A team took one of the body's own bone-building proteins, cut out two small pieces of it, and rebuilt those pieces into a short peptide that regrew bone in aged mice and pigs. The design was done largely by software, and the result deliberately avoids the part of the protein that raises cancer risk.
The work was published online June 12 in Nature Biomedical Engineering ↗ by Fanyuan Yu, Ling Ye, and colleagues.
The protein is WNT7B, one of the WNT family that tells stem cells to become bone. WNT signaling is one of the most important controls on skeletal health, which is why drug companies have spent years trying to turn it into an osteoporosis treatment. The problem is that WNT proteins are large, greasy, hard to manufacture, and expensive, and the main pathway they switch on, called canonical Wnt/beta-catenin, is the same pathway that drives several cancers when it stays on too long. A drug that floods that pathway to build bone could also nudge a tumor.
What they built
Instead of using the whole protein, the group asked which parts of WNT7B actually do the useful work. Using AlphaFold, the protein-structure prediction tool, plus computational docking that simulates how molecules fit together, they zeroed in on two regions of the protein they call the thumb and index domains, by analogy to a hand gripping its partner. They reconstructed those two domains into a single small peptide and named it WNT7B RTID, for reconstructed thumb and index domains.
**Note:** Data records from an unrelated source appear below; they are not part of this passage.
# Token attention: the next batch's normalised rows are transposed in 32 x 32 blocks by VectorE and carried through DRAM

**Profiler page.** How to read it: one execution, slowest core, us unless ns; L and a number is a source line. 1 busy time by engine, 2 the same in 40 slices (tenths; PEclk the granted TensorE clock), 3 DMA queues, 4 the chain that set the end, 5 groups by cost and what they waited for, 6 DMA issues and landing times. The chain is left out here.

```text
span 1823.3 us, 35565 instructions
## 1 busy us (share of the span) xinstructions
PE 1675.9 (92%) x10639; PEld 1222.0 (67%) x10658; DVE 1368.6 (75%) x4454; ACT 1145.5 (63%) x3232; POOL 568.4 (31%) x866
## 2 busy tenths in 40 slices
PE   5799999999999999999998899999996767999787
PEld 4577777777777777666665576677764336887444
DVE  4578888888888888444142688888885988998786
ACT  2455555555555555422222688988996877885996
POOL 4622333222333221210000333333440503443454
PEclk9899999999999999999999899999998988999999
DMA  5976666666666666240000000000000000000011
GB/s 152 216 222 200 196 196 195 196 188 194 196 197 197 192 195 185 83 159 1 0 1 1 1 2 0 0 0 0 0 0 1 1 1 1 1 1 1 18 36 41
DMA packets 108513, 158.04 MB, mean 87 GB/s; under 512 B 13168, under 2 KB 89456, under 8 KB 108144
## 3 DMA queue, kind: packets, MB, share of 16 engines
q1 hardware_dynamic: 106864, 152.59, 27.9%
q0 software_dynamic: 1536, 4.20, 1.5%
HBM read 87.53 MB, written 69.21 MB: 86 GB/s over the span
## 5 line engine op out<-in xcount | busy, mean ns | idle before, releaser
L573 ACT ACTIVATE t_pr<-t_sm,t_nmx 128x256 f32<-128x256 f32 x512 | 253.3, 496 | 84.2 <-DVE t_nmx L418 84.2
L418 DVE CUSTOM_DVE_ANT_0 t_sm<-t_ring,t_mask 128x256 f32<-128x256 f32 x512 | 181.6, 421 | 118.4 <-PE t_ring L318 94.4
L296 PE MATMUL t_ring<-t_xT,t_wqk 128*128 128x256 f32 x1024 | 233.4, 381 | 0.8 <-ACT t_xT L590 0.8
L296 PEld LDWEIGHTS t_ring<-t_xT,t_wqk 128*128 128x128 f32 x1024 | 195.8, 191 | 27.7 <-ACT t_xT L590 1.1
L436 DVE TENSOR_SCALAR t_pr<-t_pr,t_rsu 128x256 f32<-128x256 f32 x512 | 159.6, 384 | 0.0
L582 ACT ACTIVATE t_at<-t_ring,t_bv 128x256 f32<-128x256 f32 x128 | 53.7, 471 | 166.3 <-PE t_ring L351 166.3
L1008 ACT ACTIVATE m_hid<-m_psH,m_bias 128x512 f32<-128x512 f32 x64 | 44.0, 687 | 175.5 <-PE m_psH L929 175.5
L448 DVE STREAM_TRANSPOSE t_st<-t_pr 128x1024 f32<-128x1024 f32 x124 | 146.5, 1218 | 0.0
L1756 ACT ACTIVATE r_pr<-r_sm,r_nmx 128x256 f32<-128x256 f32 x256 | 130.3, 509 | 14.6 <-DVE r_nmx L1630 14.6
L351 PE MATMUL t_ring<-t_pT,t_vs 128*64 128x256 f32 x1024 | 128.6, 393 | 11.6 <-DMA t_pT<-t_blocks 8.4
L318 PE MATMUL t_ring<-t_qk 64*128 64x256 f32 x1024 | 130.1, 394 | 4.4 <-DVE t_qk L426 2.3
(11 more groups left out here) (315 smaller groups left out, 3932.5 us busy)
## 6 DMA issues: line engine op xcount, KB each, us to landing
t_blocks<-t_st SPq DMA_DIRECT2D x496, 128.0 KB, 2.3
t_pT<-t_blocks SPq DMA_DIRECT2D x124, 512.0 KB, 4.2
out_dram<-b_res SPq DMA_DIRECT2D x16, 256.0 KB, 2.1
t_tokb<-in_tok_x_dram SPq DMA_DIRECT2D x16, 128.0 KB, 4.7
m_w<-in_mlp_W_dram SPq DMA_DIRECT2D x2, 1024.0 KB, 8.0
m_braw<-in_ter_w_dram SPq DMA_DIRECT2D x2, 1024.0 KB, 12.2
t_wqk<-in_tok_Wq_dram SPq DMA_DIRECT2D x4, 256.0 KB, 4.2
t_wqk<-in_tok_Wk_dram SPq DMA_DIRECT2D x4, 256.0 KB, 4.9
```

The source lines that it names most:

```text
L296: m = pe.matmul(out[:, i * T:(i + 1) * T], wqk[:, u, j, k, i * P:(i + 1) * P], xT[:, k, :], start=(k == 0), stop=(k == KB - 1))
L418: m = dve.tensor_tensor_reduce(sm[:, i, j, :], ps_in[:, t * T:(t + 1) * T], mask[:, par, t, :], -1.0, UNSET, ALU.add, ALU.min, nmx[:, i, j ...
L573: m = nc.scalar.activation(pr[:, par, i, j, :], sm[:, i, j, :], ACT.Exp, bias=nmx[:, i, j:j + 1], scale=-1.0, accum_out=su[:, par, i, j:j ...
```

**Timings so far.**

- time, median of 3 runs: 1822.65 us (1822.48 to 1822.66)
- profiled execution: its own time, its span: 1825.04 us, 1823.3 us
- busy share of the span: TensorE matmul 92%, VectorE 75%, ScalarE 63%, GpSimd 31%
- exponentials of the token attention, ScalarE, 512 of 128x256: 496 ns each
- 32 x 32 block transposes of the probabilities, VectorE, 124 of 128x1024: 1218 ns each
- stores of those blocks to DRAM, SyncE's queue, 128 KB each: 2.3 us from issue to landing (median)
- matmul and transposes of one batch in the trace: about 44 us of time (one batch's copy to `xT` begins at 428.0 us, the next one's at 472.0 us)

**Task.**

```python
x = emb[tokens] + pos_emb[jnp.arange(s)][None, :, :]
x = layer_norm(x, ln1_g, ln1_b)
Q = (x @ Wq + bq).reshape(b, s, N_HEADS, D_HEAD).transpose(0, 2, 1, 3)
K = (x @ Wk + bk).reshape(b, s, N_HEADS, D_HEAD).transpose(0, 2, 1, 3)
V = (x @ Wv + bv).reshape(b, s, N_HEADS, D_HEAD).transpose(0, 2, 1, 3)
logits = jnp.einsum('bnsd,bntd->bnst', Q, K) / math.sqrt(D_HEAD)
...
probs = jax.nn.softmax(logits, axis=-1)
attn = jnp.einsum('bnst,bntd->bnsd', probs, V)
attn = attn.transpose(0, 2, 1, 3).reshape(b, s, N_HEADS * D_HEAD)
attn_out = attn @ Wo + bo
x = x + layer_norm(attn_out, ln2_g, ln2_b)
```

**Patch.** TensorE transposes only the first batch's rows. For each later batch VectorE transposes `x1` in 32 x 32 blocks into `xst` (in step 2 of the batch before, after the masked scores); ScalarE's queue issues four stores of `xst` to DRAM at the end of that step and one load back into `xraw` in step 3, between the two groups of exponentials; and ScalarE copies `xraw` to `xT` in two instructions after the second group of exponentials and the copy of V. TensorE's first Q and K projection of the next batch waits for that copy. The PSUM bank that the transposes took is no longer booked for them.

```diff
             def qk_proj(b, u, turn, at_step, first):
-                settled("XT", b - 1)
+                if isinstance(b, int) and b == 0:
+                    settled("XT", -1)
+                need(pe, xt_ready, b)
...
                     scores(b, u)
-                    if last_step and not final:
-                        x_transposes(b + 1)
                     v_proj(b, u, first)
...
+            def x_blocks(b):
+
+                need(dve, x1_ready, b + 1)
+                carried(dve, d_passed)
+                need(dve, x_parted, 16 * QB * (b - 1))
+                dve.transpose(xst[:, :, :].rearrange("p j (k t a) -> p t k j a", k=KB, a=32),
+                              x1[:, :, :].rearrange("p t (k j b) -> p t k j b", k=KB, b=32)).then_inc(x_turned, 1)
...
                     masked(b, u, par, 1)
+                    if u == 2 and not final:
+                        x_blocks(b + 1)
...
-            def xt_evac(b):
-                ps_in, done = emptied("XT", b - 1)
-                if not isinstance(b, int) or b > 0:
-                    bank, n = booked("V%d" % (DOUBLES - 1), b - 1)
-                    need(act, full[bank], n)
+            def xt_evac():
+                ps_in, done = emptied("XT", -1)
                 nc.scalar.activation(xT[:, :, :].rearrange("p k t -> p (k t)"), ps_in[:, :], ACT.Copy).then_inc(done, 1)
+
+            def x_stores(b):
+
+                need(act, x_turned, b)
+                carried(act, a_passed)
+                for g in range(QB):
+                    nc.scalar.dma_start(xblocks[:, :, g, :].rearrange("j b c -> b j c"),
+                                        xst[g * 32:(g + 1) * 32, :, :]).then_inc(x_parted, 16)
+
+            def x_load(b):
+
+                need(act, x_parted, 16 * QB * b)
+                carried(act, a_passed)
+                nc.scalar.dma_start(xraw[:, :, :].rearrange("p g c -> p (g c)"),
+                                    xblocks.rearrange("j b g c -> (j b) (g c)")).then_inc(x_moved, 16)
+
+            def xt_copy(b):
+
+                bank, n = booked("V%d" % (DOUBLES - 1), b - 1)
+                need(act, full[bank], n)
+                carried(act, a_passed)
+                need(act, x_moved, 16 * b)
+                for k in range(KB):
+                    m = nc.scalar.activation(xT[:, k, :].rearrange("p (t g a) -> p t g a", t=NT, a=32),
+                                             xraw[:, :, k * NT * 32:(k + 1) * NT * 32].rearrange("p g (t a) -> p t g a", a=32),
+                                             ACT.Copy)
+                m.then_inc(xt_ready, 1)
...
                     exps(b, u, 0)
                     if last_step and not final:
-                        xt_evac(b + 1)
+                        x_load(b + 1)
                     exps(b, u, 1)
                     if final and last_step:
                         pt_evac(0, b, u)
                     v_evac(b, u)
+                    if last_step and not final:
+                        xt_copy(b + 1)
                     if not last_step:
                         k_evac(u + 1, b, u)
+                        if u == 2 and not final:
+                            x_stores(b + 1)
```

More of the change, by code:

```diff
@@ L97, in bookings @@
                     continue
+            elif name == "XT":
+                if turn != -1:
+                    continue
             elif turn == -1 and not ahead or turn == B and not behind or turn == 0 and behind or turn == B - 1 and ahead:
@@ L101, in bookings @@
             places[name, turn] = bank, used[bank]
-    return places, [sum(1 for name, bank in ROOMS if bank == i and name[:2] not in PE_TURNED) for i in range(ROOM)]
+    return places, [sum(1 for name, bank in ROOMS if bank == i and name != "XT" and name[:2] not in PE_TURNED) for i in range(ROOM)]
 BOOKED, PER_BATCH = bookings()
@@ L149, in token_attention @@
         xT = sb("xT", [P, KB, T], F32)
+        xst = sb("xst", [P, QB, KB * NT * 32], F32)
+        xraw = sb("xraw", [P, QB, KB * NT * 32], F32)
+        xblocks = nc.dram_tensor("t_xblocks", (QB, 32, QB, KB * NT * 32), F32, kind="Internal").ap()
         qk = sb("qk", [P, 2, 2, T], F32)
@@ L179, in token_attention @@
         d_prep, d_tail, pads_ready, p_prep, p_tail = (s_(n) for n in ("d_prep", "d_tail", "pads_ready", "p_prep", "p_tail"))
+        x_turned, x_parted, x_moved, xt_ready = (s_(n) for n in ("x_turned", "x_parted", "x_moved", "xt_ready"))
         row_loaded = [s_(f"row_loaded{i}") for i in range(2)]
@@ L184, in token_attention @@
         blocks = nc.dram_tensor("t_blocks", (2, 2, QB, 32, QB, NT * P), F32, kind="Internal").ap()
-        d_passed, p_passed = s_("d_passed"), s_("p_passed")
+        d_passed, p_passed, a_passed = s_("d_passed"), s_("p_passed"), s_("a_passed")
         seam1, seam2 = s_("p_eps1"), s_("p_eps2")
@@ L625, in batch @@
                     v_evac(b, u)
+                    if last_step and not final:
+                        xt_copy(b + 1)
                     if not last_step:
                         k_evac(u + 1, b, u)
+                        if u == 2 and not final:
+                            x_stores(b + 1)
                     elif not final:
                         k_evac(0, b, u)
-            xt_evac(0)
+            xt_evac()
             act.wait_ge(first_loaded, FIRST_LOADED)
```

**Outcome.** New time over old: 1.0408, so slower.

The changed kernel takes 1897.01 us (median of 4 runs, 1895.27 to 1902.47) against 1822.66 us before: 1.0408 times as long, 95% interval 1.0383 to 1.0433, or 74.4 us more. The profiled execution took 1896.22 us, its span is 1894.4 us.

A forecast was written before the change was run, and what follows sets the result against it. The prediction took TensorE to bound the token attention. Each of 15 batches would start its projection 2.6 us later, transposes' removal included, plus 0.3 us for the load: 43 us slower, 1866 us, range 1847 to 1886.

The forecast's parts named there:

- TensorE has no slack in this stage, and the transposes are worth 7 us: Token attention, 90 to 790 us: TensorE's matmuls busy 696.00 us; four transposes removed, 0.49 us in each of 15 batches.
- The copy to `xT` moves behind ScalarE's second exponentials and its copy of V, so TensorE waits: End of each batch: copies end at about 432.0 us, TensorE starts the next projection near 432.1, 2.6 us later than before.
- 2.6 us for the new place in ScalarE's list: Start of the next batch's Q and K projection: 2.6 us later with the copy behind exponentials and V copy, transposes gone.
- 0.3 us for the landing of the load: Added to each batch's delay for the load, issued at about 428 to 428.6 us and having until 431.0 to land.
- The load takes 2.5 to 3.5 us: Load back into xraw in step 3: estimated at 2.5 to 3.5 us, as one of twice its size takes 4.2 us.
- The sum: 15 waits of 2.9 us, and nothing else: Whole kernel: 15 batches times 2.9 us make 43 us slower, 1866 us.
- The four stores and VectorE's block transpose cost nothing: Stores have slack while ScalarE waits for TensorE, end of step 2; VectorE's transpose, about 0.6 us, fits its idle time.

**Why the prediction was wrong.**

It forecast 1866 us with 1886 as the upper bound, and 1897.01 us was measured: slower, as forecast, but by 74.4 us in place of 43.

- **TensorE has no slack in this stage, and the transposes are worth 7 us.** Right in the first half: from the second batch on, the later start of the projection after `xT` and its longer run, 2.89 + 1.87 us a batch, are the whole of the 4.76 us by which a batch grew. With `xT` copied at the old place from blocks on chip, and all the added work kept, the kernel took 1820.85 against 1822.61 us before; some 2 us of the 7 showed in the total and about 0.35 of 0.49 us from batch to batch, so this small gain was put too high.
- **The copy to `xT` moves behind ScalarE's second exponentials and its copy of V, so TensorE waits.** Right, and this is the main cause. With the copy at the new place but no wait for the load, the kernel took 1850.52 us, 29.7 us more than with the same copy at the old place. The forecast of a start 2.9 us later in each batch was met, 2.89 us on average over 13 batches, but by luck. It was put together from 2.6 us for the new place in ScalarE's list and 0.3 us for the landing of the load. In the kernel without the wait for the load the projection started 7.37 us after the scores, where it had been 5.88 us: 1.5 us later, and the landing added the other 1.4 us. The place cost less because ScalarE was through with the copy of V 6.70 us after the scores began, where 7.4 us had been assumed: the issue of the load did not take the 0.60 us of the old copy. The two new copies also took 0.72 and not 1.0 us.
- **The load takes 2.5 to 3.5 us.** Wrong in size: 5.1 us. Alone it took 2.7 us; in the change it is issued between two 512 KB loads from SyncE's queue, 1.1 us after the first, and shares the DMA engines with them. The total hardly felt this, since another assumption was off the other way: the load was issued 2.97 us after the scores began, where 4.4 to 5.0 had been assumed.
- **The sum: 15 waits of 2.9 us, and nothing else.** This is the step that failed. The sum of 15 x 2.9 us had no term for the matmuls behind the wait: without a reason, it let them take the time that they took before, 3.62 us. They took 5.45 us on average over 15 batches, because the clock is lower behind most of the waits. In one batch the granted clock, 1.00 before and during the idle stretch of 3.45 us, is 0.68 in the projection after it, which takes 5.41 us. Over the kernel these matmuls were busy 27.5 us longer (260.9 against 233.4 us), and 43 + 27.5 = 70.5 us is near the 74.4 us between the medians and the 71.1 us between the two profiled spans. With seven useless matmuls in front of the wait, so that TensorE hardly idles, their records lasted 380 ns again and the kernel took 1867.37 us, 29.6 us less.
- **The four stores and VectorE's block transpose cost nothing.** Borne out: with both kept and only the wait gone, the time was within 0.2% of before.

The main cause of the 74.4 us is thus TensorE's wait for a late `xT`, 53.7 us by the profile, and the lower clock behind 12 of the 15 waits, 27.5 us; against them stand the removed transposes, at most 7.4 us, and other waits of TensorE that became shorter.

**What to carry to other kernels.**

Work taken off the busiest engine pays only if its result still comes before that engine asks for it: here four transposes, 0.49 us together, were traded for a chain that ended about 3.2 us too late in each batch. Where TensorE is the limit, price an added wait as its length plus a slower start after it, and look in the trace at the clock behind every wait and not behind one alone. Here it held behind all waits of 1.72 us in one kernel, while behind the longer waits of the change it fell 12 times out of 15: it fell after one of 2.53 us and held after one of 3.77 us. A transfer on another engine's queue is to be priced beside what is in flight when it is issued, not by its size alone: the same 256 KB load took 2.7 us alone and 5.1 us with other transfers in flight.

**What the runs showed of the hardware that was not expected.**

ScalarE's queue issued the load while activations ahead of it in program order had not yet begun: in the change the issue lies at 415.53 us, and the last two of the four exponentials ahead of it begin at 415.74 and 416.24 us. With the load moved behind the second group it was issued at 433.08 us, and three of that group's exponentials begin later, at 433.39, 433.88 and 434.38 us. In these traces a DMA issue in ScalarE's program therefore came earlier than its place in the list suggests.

A peptide is a short chain of amino acids, the same building blocks proteins are made of, just far smaller and easier to make and dose than a full protein. Shrinking a bulky protein down to the fragment that carries its activity is the whole point of the exercise.
In aged mice and in pigs with bone loss, two animals whose bones behave more like an older human's than a young lab mouse does, the peptide improved the bone-forming ability of mesenchymal stromal cells, the resident stem cells that turn into bone, and it helped close a critical-sized defect, an engineered gap too large to heal on its own. The repair happened without transplanting any stem cells. The peptide recruited the animal's own resident cells, which the authors tracked with single-cell sequencing and genetic lineage tracing.
Why the pathway matters
The part that makes this more than another bone-growth result is how the peptide works. The authors report that WNT7B RTID drives bone formation through a different, non-canonical route, a calcium-NFAT signal running through two proteins called RECK and GPR124, and that it does so independently of the canonical beta-catenin pathway tied to cancer. In plain terms, they claim to have kept the bone-building signal and dropped the part that worries oncologists. That separation, if it holds up, is the difference between a WNT-based drug that can be developed and one that cannot.
The usual cautions apply. This is animal work, not a human trial, and a peptide that recruits stem cells in a pig still has to clear safety, dosing, and manufacturing before anyone tests it in a person. The cancer-risk claim rests on the mechanism the authors mapped, not on long-term tumor data, which only a longer study can provide.
It also fits a pattern the section has been tracking. This is the latest in a run of peptides that were found or built by software ↗ rather than pulled from nature and tested by hand. The screen that found a KRAS-gripping peptide started from a library and narrowed down. This one started from a known protein and carved a drug out of it. Both lean on structure prediction to do work that used to take a wet lab years, and both still end the same way, with animals, then the long road to people.